La presente generazione è quindi votata all’ignoranza letteraria? Alcuni professori hanno risposto per Sintesi a questa domanda. Dice il prof. Gobbi (insegnante liceale di Lettere) che la poesia non è fuggita per sempre dalle classi nostrane. Per farla tornare bisogna però cominciare a «far scoprire un codice comunicativo che è ormai uscito dal circuito della cultura (del mercato editoriale, dei media, della formazione). L’ostacolo, spesso, è la rigidità dei programmi scolastici, di impostazione strutturalista. È difficile far amare qualcosa che appare come un coacervo di figure retoriche, schemi metrici, campi semantici e nulla più; difficile, soprattutto quando si deve verificare ogni passaggio, con lo scrupolo a cui ci hanno ridotti le nuove norme. Se s’insegna che un testo poetico è una specie di rompicapo da sezionare in vista della verifica e nient’altro, è difficile che la poesia venga apprezzata per quello che realmente è».

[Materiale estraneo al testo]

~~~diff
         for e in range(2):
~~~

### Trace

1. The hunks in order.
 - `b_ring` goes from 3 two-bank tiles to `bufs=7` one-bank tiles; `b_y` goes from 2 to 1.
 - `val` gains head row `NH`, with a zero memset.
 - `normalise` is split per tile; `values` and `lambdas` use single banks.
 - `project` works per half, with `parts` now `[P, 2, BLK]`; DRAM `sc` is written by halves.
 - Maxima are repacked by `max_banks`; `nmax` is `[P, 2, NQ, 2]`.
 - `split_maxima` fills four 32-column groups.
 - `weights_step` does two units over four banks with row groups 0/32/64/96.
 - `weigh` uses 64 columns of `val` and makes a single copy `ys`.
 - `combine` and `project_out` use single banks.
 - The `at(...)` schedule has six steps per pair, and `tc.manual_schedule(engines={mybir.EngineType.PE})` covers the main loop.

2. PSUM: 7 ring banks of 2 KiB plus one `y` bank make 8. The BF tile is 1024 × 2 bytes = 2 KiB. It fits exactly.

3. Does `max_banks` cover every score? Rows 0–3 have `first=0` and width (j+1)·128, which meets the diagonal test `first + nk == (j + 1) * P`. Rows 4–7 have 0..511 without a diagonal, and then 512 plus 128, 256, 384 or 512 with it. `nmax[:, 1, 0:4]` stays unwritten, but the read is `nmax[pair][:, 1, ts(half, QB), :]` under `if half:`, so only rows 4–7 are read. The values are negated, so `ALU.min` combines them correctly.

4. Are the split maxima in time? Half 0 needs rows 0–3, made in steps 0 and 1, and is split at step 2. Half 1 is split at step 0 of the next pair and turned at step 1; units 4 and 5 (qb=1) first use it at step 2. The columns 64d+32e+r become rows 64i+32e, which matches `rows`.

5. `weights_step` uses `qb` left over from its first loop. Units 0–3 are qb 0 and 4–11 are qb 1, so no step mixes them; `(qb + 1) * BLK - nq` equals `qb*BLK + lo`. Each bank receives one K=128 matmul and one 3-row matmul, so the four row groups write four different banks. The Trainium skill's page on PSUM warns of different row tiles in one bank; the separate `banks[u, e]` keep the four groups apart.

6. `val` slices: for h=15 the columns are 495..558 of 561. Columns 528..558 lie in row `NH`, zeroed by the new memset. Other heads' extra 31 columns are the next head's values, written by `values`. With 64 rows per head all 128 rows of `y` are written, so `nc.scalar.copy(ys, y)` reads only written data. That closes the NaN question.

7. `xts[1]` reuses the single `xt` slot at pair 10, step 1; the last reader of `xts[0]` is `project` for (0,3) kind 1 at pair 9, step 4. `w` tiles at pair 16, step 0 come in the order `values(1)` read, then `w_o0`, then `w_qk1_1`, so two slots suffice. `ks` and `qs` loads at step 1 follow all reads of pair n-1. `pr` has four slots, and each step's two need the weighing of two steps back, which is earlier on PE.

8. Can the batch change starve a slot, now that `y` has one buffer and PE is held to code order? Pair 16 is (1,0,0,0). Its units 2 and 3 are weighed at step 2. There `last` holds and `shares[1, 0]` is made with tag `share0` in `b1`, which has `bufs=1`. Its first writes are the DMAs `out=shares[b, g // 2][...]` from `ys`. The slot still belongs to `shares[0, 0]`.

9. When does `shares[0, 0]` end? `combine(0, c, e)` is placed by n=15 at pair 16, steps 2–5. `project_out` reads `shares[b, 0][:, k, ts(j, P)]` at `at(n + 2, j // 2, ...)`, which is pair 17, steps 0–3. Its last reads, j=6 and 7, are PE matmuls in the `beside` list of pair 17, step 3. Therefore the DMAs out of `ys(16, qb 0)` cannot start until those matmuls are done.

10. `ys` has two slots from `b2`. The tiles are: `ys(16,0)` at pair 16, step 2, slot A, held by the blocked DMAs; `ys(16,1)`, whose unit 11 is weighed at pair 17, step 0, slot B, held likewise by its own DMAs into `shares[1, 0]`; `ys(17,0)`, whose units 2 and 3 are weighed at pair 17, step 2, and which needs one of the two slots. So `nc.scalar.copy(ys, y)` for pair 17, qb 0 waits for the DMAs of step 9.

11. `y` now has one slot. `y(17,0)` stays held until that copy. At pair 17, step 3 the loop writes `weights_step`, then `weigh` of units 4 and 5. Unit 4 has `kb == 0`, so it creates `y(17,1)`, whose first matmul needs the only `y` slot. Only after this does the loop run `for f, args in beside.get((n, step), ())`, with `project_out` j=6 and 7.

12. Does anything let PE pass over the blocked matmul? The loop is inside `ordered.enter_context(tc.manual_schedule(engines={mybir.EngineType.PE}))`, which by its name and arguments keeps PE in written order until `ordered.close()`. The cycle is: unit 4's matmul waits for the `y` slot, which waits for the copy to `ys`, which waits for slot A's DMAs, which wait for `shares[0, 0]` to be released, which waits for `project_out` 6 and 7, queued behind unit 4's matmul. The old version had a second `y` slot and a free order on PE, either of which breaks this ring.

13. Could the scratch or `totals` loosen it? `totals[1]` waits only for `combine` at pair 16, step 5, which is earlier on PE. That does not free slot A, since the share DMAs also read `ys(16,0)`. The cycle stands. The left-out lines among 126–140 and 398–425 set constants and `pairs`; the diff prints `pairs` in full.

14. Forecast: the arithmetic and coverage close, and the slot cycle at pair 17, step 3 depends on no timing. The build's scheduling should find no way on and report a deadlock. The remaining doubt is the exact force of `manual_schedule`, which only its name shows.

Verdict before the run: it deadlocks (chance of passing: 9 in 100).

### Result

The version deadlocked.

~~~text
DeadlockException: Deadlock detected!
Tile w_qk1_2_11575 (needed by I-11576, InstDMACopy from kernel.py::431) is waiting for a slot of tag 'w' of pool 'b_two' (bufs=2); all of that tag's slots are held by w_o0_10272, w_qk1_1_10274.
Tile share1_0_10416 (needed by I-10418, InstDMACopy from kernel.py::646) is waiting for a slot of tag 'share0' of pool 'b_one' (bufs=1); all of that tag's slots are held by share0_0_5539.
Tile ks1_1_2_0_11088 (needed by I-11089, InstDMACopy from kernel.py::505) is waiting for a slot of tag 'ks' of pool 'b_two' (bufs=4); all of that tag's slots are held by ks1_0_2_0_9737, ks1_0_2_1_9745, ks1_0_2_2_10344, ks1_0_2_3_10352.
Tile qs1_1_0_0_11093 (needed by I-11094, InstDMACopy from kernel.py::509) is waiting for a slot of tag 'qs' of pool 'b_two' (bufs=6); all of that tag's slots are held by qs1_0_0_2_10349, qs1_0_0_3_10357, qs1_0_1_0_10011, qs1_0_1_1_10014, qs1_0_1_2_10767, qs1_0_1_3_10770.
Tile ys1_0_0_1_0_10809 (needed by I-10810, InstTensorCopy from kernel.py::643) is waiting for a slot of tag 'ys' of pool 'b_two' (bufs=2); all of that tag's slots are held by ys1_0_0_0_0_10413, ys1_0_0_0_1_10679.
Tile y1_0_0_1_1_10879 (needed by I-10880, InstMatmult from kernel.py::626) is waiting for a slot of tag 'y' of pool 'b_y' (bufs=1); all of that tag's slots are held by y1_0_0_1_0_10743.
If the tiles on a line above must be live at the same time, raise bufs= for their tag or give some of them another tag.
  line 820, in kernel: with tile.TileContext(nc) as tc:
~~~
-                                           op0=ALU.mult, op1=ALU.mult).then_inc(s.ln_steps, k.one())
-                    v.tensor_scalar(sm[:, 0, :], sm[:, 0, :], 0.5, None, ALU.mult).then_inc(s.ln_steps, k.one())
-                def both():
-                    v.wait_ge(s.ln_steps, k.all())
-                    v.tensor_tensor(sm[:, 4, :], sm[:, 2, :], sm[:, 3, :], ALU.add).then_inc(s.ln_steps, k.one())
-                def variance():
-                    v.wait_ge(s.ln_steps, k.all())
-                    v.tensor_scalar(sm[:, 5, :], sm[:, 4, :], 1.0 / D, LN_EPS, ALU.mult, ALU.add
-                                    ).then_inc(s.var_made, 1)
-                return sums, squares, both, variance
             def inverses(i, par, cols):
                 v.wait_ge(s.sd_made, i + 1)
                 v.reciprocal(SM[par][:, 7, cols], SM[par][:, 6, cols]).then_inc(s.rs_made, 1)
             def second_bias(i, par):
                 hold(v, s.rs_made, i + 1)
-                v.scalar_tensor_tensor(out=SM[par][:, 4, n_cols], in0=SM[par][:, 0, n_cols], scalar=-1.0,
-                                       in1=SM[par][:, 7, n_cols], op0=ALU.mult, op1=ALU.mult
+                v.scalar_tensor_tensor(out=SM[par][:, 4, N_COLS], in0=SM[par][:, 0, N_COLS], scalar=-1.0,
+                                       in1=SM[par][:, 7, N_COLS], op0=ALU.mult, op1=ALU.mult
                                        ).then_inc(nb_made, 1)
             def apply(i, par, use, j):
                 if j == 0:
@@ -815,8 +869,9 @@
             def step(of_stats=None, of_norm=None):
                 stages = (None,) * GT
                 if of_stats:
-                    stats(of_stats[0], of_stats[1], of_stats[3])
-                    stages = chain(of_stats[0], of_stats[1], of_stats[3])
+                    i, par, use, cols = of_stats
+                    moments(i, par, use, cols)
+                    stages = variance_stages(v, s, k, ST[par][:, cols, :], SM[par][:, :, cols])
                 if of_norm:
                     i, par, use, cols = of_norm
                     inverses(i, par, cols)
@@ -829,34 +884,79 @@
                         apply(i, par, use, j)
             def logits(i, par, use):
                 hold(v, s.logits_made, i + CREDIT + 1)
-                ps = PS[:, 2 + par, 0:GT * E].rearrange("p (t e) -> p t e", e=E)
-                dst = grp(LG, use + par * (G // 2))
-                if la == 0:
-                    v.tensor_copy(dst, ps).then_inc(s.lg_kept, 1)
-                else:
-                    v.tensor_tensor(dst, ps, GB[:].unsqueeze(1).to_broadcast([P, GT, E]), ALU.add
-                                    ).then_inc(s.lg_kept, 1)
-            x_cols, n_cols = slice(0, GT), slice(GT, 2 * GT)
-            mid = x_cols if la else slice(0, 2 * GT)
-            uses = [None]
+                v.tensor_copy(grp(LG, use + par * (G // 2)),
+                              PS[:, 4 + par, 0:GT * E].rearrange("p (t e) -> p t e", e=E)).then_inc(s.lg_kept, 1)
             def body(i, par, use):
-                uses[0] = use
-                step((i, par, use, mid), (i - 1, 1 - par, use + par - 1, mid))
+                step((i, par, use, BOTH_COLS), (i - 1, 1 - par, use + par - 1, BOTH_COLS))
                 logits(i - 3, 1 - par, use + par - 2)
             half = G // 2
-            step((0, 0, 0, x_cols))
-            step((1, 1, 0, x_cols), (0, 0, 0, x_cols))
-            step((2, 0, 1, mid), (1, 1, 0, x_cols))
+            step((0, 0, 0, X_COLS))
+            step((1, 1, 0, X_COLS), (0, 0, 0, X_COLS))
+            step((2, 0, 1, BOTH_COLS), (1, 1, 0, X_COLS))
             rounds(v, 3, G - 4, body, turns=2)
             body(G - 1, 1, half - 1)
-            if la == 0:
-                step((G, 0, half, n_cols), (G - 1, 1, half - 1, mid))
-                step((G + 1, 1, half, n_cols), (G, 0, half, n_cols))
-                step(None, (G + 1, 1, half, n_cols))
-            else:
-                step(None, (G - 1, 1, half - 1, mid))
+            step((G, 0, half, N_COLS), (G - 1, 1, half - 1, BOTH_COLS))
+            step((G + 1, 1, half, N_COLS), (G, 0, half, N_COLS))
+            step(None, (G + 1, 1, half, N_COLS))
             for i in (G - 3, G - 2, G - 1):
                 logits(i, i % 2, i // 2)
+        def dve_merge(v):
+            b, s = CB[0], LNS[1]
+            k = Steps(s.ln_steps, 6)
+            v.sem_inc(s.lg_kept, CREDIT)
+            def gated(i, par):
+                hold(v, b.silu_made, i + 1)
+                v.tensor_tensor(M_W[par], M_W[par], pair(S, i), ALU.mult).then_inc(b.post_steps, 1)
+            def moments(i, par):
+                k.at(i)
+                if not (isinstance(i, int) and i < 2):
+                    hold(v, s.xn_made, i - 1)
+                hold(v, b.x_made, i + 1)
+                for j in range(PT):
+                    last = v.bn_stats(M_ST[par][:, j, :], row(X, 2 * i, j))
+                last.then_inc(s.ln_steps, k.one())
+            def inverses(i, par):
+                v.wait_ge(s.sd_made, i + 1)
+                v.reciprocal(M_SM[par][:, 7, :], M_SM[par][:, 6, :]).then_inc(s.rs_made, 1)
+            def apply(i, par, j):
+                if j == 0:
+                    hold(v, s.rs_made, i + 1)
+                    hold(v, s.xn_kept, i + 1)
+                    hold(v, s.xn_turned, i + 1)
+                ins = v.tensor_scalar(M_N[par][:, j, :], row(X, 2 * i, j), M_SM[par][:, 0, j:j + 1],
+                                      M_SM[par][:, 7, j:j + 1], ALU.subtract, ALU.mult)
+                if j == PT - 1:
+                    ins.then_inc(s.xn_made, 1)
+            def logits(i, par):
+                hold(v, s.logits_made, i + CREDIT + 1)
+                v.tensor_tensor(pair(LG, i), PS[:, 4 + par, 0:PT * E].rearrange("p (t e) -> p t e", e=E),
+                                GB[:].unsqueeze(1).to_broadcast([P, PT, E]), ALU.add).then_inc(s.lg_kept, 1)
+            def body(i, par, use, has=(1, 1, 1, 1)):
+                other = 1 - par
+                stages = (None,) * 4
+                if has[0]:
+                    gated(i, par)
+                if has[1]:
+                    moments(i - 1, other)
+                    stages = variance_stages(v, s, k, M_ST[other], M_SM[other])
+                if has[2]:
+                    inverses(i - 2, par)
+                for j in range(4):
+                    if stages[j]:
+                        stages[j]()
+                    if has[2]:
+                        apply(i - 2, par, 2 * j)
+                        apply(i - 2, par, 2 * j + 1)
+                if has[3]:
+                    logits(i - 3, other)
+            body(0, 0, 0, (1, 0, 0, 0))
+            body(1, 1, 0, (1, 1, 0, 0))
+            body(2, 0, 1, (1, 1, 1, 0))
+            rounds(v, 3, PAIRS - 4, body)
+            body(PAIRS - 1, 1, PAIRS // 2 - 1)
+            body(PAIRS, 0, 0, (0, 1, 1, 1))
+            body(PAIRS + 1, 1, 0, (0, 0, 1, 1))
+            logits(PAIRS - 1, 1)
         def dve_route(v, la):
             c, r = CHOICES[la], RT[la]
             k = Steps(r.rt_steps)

Anche per Angela Allegra (insegnante di Lettere di Milano) la storia è la stessa: «Abituati ad una società frenetica come la nostra, si fa davvero fatica a far leggere qualcosa di lungo. La poesia però ha un messaggio d’impatto e riesce a toccare l’emotività soggettiva, pur necessitando per esser apprezzata della mediazione dell’insegnante. Non ci sono canali spontanei di fruizione di un messaggio artistico».
Insomma l’educazione ai classici non è impossibile e non è ancora ora di gettare la spugna. Ariosto e Pirandello possono essere portati in aula anche nel 2012, ma a un patto: «Bisogna sempre attualizzare il messaggio del classico che si propone: trovare ciò che di attuale propone e farlo diventare un messaggio per lo studente».
In altre parole, studenti e insegnanti devono venirsi incontro. I secondi devono sapere catturare il cuore e la testa di chi hanno davanti, anche se si tratta di un’orda di adolescenti con in testa solo il calcio e la PlayStation. Gaia Guarienti (insegnante di Lettere al liceo) ha una proposta: «La scuola dovrebbe proporre autori più attuali, senza però dimenticare i classici senza tempo. Dante, ad esempio, è fondamentale: attraverso i suoi scritti ci avviciniamo alle questioni essenziali della vita, dell’anima, della politica, dei problemi dell’oggi. A questo va aggiunto qualcosa di più accattivante, più veloce da leggere, con più energia: Pennac, Stefano Benni, Ammaniti».
I pessimismi sconsolati della Mastrocola non sono dunque rimandati a settembre: la situazione è sconcertante e sembra davvero che la letteratura abbia meno valore nella nostra scuola e cultura. Il professore in classe però non è ancora del tutto impotente: la chiave di volta risiede nella capacità d’investire testi vecchi di domande nuove. L’importante è che i classici siano connessi con la vita, non congelati nell’iperspazio. La poesia rimane insomma, tuttoggi, qualcosa che può ancora cambiare la vita delle persone.